**HOW TO COMPLETE THIS TASK**: Up to and including the line with "return jax.nn.silu(x)", reproduce the listing below exactly, beginning at its first line.

**DATASET EXTRACT**:
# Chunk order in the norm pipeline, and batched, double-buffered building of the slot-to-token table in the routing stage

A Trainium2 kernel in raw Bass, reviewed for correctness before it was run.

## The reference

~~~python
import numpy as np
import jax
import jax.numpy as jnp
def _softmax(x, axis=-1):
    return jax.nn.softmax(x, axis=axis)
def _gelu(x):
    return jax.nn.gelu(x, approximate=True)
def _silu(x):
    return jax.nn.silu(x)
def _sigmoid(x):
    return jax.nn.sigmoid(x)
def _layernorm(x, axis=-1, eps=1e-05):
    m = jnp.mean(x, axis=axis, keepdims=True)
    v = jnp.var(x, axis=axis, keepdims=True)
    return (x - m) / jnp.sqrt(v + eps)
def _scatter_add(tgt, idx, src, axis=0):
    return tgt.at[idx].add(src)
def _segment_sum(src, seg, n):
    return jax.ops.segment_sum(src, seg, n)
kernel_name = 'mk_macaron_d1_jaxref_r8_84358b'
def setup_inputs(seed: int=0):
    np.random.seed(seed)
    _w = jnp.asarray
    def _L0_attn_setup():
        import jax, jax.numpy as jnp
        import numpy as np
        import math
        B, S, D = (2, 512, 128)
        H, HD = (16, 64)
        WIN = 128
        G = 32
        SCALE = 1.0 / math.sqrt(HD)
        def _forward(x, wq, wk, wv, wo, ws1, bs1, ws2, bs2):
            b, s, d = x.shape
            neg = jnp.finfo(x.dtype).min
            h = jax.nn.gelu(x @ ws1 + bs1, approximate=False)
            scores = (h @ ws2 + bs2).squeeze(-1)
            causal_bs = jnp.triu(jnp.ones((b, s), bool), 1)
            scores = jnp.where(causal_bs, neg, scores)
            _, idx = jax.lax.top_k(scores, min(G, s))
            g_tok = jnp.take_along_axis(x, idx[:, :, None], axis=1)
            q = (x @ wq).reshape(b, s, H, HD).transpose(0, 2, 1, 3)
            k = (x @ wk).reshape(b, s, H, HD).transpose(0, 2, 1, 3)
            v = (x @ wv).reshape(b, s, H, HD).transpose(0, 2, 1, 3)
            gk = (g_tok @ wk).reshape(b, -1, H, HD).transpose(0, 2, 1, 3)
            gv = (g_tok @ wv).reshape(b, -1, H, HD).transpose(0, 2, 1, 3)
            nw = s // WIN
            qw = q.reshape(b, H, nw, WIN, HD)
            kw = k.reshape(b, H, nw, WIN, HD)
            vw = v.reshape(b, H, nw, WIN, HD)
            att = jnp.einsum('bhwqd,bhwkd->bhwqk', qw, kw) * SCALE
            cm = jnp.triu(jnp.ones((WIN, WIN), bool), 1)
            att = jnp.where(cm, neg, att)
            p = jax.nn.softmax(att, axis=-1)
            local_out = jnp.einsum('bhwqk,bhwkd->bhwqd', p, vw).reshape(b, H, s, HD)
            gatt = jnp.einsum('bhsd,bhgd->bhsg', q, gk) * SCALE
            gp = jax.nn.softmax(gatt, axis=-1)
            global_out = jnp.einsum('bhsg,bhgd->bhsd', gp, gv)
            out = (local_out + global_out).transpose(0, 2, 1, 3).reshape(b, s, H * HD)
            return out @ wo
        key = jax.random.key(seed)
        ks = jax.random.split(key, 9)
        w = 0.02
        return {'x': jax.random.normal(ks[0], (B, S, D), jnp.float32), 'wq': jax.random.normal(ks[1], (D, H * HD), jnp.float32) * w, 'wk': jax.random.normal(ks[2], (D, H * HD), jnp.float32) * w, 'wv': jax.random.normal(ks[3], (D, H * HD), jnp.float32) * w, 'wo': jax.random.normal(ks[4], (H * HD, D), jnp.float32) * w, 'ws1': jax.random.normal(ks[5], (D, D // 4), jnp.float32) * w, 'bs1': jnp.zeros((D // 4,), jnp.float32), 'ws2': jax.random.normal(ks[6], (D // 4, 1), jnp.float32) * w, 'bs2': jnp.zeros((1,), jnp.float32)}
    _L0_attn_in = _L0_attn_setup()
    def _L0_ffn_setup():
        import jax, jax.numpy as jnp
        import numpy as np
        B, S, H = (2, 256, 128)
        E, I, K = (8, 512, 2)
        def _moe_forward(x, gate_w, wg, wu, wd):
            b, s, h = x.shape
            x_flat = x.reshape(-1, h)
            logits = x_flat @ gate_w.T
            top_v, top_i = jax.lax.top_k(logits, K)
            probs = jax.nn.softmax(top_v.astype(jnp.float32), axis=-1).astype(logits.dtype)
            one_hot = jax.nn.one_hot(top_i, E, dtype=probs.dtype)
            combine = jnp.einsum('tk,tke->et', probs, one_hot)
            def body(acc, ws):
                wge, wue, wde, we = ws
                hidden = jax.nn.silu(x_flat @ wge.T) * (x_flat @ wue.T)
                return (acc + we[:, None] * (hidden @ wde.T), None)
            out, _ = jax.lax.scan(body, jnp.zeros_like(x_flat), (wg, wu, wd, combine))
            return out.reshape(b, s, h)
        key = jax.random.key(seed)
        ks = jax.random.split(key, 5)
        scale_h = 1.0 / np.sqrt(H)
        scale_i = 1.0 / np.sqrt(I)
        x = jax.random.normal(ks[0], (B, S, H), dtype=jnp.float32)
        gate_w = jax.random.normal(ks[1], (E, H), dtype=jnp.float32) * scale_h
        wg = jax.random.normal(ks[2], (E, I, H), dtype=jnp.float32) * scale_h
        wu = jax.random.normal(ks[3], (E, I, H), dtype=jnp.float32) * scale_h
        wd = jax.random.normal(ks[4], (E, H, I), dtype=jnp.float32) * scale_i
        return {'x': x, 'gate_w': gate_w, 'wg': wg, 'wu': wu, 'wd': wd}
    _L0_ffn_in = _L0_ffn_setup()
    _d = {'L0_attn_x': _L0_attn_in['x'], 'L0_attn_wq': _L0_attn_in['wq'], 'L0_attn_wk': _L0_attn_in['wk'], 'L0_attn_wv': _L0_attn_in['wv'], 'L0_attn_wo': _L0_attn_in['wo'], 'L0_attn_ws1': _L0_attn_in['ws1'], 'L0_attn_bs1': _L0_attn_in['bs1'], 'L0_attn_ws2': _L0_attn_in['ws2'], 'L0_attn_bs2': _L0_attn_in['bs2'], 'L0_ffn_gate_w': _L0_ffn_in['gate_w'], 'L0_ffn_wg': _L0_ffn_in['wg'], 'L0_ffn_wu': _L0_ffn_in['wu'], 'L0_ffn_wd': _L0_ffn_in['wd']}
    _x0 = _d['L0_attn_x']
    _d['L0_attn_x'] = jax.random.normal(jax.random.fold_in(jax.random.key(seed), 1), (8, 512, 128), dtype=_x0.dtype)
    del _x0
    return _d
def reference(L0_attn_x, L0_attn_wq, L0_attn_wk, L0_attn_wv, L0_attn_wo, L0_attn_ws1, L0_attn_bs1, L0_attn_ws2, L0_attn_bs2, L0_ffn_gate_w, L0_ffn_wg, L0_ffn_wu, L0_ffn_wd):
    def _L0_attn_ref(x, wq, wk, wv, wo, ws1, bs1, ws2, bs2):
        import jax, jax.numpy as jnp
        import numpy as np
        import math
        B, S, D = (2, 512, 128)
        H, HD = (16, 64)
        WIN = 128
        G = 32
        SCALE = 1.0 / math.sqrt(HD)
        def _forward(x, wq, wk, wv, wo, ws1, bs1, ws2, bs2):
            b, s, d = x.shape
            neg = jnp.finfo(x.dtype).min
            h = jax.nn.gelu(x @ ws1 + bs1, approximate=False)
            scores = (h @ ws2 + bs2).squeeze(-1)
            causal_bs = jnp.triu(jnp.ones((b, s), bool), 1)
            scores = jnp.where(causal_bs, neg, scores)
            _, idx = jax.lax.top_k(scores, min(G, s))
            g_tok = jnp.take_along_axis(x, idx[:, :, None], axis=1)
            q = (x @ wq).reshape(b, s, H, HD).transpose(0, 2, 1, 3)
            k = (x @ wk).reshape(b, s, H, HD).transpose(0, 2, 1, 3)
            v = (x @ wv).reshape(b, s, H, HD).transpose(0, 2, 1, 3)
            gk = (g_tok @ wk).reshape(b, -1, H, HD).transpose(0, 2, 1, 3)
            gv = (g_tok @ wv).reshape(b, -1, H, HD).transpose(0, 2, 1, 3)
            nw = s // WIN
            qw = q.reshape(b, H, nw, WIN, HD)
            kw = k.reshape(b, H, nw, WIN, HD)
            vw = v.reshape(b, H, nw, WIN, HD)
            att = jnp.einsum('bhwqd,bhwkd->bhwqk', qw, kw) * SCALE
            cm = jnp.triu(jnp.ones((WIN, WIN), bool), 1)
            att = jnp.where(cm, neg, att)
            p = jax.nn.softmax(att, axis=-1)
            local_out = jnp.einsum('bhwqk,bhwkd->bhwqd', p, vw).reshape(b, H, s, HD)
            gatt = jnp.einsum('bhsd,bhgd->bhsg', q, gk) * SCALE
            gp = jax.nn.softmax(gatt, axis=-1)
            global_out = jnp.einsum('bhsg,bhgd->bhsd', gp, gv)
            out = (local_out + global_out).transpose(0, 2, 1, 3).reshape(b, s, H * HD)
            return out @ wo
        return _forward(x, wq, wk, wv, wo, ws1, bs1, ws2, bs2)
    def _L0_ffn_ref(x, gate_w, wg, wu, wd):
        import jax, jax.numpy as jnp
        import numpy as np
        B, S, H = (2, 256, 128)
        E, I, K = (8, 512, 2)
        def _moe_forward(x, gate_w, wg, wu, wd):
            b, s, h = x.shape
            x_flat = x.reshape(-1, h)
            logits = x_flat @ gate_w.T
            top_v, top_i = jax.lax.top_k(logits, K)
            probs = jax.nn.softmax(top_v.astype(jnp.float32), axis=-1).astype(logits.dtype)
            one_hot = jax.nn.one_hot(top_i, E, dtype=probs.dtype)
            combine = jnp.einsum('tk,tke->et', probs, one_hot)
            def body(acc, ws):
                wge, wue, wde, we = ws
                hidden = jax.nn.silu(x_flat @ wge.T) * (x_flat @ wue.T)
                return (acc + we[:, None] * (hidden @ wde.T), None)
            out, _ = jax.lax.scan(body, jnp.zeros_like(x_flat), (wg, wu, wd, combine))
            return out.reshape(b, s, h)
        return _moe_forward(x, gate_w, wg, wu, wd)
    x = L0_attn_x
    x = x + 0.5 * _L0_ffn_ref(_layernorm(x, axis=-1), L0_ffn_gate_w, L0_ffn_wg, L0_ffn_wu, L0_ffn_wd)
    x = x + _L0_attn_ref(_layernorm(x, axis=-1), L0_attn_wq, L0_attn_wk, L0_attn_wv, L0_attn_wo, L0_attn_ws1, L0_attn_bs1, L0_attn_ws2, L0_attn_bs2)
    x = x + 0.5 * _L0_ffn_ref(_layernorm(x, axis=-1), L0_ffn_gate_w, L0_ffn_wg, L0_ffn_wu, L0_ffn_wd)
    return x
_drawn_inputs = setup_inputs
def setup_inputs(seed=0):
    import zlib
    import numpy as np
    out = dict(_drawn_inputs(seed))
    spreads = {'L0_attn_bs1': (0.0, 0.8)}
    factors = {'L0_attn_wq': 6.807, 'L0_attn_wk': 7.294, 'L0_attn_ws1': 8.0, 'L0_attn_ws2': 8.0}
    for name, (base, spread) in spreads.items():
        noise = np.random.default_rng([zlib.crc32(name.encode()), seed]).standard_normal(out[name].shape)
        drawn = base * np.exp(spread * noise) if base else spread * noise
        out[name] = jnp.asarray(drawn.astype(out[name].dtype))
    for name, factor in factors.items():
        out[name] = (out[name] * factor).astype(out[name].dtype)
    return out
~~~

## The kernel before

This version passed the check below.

**RESULT FOR THIS EXERCISE**:
# Chunk order in the norm pipeline, and batched, double-buffered building of the slot-to-token table in the routing stage

A Trainium2 kernel in raw Bass, reviewed for correctness before it was run.

## The reference

~~~python
import numpy as np
import jax
import jax.numpy as jnp
def _softmax(x, axis=-1):
    return jax.nn.softmax(x, axis=axis)
def _gelu(x):
    return jax.nn.gelu(x, approximate=True)
def _silu(x):
    return jax.nn.silu(x)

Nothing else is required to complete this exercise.